Biogeochemical couplings between land and coastal waters are increasingly altered by land cover changes forced by accumulation of human uses of watersheds. In particular, human activities increase nitrogen loads to receiving waters. Definitions of forcings require estimation of external nitrogen sources and evaluation of the effects on the roles of different land covers, retention within watersheds, and net exports to the sea. One powerful example of change in N loads is the effect of urban development on the watershed and concentrations of inorganic nitrogen in the water of Great South Bay (GSB), New York. We defined land uses, delimited subwatersheds emptying into GSB, and estimated nitrogen loads to subwatersheds and from these to receiving waters. Wastewater-derived nitrogen was the dominant source to watershed surfaces (55%), with lesser amounts added by atmospheric deposition to land (31%) and fertilizer use (15%). About 77% of nitrogen entering the watershed was retained within the watershed, so that despite land use changes, the watershed furnished a substantial water quality subsidy, preventing enrichment of GSB. This high within-watershed retention is similar to rates observed elsewhere and was to a significant degree linked to areas of natural vegetation. About 50% of total nitrogen that entered GSB was of wastewater origin; only 16% was contributed by atmospheric deposition on land, 26% by direct atmospheric deposition on GSB, and 7% by use of fertilizer on land. In addition, the direct atmospheric deposition onto GSB amounted to 44% of the land-derived load, within ranges affecting other estuaries.

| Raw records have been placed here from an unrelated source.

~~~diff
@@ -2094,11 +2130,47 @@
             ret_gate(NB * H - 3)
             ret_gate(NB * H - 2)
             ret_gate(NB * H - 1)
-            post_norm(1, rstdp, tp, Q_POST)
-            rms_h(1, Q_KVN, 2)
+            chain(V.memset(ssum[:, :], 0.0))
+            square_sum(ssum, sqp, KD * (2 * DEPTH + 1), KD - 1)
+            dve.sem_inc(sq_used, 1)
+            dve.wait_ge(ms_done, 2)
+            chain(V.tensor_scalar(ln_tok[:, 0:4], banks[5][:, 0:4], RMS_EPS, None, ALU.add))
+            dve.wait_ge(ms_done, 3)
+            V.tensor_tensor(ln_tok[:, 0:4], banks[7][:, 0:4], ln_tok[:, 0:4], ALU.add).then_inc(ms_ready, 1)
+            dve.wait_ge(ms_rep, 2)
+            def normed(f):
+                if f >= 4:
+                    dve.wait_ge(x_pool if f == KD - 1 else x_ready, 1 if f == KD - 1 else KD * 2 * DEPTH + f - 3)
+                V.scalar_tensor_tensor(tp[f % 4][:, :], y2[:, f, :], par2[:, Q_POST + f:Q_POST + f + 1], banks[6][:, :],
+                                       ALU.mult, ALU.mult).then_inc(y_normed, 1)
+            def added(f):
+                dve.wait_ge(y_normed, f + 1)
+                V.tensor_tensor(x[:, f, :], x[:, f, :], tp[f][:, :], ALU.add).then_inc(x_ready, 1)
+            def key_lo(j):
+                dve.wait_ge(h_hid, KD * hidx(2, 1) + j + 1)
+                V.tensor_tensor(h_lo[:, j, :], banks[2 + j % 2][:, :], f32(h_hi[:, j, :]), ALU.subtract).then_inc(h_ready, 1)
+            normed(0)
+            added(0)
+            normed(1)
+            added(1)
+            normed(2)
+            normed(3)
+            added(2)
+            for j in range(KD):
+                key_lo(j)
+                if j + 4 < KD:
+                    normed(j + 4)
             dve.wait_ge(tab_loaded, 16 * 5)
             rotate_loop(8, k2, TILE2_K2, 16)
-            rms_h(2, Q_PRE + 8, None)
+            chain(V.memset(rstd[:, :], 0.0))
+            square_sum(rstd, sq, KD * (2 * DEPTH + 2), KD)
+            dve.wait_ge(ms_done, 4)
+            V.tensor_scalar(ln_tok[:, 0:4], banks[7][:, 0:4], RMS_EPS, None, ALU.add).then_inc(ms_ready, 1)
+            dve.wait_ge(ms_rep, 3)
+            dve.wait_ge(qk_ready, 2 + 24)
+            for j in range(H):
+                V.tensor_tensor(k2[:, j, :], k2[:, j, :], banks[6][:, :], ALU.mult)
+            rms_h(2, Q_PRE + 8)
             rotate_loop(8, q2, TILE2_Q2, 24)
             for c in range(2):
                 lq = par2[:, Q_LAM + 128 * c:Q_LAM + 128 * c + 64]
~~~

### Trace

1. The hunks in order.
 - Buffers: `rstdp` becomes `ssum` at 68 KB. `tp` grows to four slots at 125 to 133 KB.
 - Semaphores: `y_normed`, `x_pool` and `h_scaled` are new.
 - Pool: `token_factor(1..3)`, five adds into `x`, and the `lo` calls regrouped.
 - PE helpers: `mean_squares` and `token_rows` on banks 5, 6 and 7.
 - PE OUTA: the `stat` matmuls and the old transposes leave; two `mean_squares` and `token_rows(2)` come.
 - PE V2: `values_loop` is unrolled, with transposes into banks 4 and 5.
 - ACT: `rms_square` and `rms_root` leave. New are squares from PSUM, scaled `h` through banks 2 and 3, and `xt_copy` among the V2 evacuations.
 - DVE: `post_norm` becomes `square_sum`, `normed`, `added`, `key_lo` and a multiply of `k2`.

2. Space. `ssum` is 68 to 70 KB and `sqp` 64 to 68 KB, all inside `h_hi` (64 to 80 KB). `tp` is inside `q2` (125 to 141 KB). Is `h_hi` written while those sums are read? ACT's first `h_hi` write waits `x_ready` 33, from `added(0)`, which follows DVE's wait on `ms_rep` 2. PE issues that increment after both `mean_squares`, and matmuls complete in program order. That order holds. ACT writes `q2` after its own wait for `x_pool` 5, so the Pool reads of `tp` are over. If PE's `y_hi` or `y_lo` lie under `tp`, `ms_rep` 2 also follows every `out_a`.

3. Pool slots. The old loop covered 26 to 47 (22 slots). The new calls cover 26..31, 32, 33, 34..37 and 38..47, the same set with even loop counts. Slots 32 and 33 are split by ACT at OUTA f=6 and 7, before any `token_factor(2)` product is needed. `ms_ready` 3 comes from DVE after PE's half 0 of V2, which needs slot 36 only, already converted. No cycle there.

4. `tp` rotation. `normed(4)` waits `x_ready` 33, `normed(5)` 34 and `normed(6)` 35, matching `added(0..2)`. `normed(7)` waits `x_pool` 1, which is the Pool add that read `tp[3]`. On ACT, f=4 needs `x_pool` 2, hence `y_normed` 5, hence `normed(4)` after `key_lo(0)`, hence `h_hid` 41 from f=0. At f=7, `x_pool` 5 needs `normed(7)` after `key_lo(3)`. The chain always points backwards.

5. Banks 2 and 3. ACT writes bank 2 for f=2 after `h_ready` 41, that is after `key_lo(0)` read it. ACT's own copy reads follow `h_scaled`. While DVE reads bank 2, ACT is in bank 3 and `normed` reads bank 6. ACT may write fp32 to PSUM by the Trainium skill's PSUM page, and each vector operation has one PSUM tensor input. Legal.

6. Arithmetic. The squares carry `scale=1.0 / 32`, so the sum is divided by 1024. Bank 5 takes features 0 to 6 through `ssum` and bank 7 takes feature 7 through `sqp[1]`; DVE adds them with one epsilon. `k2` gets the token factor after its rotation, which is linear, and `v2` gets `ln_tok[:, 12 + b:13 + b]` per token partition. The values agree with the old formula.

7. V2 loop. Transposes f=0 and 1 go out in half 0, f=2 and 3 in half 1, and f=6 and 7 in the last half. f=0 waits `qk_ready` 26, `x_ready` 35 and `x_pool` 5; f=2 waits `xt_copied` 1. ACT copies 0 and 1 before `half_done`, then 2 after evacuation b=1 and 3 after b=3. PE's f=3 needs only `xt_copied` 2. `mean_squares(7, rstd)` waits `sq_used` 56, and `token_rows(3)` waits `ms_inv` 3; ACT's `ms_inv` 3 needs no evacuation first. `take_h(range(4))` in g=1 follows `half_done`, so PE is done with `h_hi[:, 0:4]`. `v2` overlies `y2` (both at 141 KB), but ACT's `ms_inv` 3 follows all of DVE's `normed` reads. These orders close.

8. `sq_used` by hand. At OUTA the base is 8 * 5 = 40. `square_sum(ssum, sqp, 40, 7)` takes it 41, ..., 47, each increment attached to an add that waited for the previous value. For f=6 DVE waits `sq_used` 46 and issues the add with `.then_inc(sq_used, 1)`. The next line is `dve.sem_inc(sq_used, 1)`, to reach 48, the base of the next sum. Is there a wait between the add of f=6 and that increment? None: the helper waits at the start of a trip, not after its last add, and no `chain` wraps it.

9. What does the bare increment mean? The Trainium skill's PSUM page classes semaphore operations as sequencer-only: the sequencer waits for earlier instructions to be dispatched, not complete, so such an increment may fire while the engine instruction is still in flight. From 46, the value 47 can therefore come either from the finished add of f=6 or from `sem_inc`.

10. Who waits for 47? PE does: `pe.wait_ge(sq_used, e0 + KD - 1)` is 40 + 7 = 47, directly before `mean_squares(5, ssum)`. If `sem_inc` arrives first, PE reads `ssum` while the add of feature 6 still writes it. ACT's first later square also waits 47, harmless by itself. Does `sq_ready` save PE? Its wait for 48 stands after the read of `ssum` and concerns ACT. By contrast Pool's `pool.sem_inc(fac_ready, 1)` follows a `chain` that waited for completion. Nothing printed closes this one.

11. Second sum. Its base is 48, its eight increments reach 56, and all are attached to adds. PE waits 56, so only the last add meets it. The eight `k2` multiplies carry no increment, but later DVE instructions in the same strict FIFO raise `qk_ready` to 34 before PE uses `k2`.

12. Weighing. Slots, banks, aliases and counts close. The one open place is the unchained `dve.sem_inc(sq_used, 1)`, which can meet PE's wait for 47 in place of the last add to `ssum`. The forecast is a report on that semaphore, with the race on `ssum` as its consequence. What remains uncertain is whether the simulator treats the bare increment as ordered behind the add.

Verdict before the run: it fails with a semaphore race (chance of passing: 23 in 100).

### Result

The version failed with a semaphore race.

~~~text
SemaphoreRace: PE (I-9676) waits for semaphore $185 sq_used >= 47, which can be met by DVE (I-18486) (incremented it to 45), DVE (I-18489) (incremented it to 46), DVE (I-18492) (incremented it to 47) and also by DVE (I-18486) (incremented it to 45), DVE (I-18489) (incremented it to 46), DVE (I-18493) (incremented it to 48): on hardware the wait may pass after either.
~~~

GSB is low on the range of eutrophication of estuaries. Within-watershed retention is still high, but land cover changes manage to force enough throughput of land-derived nitrogen—particularly wastewater nitrogen—to enrich coastal receiving waters. As land cover further shifts away from natural vegetation, eutrophication of GSB, and coastal receiving waters in general, will increase.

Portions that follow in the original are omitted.